Although I think I connected the most with Aida’s story, I enjoyed reading about the other characters too – Rik, a disgraced journalist who has isolated himself from everyone he knows, writing puff pieces on residents who “love living in the northern suburbs”. Rik is clearly suffering some sort of PTSD and you don’t realise his true identity right away. And then it becomes about discovering what happened to him, why he’s doing this to himself. Evangelia is a Greek Australian who is still mourning the death of her mother and wants to desperately write her story only she can’t seem to find her mother anywhere she looks. Evangelia’s story included a really in depth look at the Greek mourning traditions, the stories and the responsibility and role of the eldest woman in the family. She struggles in comparison to her elder sister Lydia, the two constantly at odds and bickering about everything. Evangelia and her husband own a gyros shop which is a constant source of stress for many reasons. And then there’s Nell and “DB” – they both work in a law firm. Nell is young and being mentored by DB, who dreams of a promotion and writes breezy, humblebrag letters to someone called “Jonesy” about how amazing his life is even as it starts to fall down around him. DB becomes obsessed with money, status, class and impressing the boss. Having a big house in a particular area, despite the fact that it makes life harder when his wife wants their son to attend a community kinder closer to her parents place in order for them to be able to care for him while DB and his wife are still at work. When Nell comes up with a partnership idea with a community legal firm, DB learns a lot about what he’s prioritising and how it’s affecting his life.

I loved the glimpses into these totally ordinary lives of ordinary people. People who are struggling with the day to day of juggling family and work, dealing with feelings of grief, isolation and even recovering from trauma. I love the connections between all the characters that kept appearing and how their circles intersected constantly over the course of the novel. But ultimately I kept coming back to Aida’s story and how it must be indicative of thousands of people at the moment who just want to escape a place of oppression and find somewhere to live freely. Her and Elham and Niki. I think the scene where they collect Niki from kinder and the nervous teacher tries to explain that Niki might need some assistance is the one that just stuck with me the most.

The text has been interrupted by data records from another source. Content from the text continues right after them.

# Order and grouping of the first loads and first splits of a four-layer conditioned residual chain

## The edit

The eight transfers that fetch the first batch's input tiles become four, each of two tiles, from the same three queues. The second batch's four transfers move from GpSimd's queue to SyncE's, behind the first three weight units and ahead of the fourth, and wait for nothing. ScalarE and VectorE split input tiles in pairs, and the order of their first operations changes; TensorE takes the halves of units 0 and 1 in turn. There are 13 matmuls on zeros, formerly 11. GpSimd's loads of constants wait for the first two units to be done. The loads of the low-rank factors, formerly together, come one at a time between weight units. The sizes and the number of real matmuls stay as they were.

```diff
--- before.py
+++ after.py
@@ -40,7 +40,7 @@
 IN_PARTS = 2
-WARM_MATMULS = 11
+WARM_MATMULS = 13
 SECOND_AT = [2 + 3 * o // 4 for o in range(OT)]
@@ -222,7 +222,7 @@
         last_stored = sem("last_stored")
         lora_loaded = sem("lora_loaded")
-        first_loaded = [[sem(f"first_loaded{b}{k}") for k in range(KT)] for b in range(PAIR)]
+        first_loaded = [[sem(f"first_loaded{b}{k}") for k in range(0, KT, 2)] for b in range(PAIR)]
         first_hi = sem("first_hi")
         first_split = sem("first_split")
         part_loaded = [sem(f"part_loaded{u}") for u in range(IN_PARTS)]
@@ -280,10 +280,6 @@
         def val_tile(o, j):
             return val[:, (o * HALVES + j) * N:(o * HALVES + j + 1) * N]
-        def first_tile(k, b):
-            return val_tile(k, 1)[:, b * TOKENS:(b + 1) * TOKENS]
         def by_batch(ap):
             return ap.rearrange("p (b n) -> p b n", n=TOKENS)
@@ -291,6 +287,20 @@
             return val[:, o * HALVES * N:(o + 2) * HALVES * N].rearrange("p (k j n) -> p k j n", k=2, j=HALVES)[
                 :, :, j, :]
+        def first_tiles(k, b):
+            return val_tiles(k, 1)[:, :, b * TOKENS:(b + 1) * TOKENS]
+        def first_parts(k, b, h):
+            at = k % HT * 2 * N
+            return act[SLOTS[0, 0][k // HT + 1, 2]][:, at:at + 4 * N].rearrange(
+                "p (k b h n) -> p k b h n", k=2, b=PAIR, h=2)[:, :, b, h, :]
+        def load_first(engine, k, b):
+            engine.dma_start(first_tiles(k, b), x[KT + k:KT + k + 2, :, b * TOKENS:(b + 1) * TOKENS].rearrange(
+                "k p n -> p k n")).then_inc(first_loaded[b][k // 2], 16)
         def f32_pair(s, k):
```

Elham doesn’t speak English so Aida has to translate for her and there’s just so much fear and nervousness from Elham as she struggles to understand. I’ve had a child that needed extra assistance at kinder – occupational therapy was recommended for my youngest to help with his fine motor skills and it was over a 6 month wait for a public facility. To go private is expensive and there are many people who simply cannot afford that it when you’re struggling to make ends meet. Many times by the time the child gets into the programs, they are almost ready to start school or have started school and are no longer eligible and then you have to try other things. This complication must be amplified into the thousands when you don’t speak fluent English yet and are not skilled at navigating things like doctors appointments. Simple things like advocating for your child become an impossibility and this can be how children fall further behind.

This was a really thought provoking read and I enjoyed every page of it.